Intitulée «Garantir le secret médical pour tous protège mieux la société», l'initiative avait été lancée par l'Association des médecins du canton de Genève (AMG). Elle s'était mobilisée après le vote d'une loi en février 2016 qui obligeait les médecins à transmettre sur demande des autorités des informations sur la dangerosité de leurs patients.

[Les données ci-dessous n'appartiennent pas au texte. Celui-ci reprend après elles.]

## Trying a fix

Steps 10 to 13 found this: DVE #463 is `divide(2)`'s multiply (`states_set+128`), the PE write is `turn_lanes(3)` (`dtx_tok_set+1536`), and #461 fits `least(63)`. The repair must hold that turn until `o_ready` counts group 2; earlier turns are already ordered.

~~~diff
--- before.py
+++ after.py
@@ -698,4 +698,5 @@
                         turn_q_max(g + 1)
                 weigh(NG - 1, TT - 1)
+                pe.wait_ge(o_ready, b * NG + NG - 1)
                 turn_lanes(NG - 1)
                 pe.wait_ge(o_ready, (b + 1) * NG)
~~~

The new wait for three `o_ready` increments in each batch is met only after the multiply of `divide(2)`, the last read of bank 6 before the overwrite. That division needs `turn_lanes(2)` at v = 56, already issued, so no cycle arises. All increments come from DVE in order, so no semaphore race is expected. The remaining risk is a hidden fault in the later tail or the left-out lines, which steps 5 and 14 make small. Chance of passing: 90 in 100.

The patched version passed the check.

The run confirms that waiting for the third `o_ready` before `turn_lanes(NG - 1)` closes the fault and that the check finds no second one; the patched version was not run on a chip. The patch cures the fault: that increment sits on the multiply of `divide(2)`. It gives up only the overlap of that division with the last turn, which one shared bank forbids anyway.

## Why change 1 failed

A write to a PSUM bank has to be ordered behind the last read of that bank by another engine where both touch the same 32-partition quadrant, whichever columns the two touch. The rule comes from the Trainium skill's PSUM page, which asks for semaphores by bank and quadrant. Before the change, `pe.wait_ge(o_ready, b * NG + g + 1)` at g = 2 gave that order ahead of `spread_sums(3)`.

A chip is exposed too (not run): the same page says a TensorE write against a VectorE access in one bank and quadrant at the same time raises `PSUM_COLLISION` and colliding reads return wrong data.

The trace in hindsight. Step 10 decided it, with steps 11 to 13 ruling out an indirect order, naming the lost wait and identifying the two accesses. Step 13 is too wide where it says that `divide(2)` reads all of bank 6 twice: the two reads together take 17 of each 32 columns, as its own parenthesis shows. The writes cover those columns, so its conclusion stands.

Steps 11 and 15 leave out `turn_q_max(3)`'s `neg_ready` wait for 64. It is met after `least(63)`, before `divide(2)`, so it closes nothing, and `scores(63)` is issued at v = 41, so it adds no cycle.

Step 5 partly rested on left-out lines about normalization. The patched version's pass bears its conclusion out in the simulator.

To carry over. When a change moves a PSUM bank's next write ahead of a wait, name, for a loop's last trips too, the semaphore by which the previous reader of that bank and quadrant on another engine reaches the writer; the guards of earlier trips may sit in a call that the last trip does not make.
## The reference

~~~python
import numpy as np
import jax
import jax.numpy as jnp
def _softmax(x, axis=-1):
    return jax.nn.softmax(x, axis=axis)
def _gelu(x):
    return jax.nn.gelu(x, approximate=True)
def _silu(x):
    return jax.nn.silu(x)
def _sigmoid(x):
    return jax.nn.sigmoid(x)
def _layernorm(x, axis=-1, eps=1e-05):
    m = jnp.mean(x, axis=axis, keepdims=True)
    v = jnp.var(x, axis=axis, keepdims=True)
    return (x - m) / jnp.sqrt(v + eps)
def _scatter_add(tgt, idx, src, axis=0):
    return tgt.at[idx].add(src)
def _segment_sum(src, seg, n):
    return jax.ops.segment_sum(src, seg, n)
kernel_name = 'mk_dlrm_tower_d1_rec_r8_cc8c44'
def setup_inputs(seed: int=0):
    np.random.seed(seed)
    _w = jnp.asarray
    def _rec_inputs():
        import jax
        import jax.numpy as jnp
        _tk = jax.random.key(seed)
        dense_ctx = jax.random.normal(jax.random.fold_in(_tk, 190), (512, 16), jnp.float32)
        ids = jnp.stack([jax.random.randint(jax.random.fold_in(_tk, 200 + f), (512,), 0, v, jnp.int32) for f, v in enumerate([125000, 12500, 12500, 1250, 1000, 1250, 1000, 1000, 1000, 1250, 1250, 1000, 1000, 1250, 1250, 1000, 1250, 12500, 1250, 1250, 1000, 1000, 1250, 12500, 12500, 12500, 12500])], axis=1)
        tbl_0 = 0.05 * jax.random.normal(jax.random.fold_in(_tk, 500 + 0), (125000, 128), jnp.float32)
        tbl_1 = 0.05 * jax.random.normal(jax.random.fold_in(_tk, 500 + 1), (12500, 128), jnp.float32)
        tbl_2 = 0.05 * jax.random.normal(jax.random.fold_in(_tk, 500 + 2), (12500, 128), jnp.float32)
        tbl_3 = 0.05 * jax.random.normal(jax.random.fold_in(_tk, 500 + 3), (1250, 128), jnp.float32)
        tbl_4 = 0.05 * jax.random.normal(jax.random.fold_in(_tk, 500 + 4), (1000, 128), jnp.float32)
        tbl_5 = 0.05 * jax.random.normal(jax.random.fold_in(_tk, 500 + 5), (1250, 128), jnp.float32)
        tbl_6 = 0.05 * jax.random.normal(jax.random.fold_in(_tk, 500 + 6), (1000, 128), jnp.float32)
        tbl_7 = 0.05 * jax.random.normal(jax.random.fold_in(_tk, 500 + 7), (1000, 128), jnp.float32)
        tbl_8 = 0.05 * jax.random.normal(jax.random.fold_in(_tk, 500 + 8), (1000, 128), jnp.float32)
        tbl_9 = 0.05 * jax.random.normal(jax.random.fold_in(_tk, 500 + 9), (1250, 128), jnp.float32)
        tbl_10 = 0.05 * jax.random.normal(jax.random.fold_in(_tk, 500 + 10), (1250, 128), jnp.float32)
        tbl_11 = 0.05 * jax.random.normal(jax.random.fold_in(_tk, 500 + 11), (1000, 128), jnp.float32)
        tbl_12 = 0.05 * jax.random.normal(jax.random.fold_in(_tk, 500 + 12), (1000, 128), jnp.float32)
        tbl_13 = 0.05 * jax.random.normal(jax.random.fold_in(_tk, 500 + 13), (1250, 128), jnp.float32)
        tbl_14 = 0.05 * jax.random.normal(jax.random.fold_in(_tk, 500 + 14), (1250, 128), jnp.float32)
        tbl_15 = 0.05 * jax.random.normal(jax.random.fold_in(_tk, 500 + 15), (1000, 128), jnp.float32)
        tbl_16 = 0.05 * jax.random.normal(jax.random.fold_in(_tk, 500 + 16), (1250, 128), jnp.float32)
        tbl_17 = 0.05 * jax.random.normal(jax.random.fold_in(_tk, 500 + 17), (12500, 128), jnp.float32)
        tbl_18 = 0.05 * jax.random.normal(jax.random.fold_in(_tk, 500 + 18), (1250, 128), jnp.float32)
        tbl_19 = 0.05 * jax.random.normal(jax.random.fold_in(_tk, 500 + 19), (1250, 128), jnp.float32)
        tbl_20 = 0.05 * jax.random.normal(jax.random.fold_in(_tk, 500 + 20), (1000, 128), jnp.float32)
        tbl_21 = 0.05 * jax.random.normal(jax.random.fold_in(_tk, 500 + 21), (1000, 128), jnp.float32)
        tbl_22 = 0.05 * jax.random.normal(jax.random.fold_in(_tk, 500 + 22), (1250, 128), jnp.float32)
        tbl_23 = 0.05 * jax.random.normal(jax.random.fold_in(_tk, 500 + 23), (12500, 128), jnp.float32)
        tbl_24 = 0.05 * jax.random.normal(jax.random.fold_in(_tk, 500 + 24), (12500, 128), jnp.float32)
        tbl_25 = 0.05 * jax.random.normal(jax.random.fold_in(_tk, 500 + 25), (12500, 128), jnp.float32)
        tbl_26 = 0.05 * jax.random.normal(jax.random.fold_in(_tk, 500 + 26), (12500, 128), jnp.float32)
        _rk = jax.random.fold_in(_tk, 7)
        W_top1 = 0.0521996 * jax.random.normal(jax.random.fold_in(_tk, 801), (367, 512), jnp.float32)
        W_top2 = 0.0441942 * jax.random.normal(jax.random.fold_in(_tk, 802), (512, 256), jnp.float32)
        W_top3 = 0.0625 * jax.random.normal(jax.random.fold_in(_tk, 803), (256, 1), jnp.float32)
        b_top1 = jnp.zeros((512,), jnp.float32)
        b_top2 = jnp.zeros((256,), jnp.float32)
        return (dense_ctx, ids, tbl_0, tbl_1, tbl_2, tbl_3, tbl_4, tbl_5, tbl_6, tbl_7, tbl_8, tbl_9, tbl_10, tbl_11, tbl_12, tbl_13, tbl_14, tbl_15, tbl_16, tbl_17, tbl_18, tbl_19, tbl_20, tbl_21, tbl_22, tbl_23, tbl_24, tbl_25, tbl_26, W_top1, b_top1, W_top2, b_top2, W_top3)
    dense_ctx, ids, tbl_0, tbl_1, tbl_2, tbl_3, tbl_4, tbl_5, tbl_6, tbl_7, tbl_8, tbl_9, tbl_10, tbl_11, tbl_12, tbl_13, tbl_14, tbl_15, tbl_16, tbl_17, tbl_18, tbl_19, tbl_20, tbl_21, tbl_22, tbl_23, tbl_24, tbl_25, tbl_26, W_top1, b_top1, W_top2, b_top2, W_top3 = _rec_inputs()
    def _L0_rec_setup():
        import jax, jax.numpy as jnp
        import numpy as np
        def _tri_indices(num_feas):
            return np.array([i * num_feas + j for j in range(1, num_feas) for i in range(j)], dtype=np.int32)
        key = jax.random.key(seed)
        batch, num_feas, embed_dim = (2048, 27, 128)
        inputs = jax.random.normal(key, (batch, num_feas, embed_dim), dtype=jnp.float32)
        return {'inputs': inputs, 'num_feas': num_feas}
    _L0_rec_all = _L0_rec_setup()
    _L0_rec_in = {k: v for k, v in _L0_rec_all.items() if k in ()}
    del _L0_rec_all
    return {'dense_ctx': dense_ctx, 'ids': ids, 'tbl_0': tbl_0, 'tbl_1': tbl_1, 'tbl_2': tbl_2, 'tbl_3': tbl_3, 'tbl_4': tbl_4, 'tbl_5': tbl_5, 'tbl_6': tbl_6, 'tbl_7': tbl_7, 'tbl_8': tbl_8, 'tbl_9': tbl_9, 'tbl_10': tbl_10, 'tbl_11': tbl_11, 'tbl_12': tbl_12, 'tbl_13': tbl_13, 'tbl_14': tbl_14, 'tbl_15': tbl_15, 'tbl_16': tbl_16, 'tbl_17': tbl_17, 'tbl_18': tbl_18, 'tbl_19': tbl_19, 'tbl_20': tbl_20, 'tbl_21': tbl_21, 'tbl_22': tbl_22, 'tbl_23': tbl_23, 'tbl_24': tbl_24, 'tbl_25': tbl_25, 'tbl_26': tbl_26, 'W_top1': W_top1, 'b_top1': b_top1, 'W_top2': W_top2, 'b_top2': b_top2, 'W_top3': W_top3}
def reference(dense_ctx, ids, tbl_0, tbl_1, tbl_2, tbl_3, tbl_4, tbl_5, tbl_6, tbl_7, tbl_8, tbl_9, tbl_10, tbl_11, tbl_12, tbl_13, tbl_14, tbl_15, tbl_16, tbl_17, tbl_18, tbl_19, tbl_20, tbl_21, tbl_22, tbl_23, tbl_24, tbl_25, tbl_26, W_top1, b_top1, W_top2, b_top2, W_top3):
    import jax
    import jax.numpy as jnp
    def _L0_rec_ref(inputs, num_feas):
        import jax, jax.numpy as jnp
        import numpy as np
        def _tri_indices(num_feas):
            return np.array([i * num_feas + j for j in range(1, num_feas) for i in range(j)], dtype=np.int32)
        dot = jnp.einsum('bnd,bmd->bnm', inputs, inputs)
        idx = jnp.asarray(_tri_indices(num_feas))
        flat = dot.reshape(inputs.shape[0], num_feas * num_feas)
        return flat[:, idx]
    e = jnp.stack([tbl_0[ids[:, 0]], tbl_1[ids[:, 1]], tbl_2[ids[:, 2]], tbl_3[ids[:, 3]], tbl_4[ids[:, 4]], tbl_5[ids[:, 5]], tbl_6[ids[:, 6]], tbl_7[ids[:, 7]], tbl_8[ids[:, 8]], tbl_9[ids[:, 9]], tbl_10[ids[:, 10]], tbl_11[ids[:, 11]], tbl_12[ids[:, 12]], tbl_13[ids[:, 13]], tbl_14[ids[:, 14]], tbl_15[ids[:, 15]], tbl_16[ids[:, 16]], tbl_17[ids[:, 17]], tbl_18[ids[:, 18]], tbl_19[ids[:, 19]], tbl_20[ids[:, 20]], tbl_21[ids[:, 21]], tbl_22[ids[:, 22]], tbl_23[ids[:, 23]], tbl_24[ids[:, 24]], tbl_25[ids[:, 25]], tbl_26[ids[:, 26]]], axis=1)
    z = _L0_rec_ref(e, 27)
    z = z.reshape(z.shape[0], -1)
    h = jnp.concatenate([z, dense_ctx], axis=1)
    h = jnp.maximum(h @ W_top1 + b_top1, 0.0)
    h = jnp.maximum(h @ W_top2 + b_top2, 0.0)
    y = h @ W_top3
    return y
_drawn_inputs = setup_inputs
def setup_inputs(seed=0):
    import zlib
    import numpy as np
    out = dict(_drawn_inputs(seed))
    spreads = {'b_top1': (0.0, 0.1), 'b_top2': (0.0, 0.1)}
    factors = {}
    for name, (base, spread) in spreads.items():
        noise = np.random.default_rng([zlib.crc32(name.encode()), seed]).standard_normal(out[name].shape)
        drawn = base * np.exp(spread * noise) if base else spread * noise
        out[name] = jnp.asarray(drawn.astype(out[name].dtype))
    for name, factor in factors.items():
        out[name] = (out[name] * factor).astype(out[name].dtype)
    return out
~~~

Cette loi, acceptée de justesse, avait été élaborée dans la foulée des affaires Adeline et Marie. Le contre-projet à l'initiative, adopté jeudi par 71 voix contre 16 (UDC et MCG), transforme le devoir d'information en un droit d'information des intervenants thérapeutiques.

Le Conseil d'Etat s'est fermement opposé à cette modification. Selon Pierre Maudet, «en cas de doute, ce dernier doit profiter à la société et pas au condamné». Mais son amendement a été rejeté. Sur les autres points du contre-projet, dont la distinction entre médecins et experts, le Conseil d'Etat a salué des améliorations.

Pas de scrutin

Pour le PDC Bertrand Buchs, le contre-projet apporte «une meilleure clarté du positionnement du médecin». La gauche a souligné l'importance du secret médical, en particulier en prison, afin d'établir un lien de confiance indispensable à une thérapie. A droite, l'UDC a exprimé ses craintes pour la sécurité. «On a perdu le fil rouge», a relevé Patrick Lussi qui a rappelé qu'on visait une catégorie de détenus particulièrement dangereux. Le MCG a mis en évidence l'intérêt général qui doit primer.

L'AMG a annoncé qu'elle retirerait son initiative si le contre-projet était accepté tel quel. Les Genevois n'auront donc pas à se prononcer sur un sujet particulièrement sensible.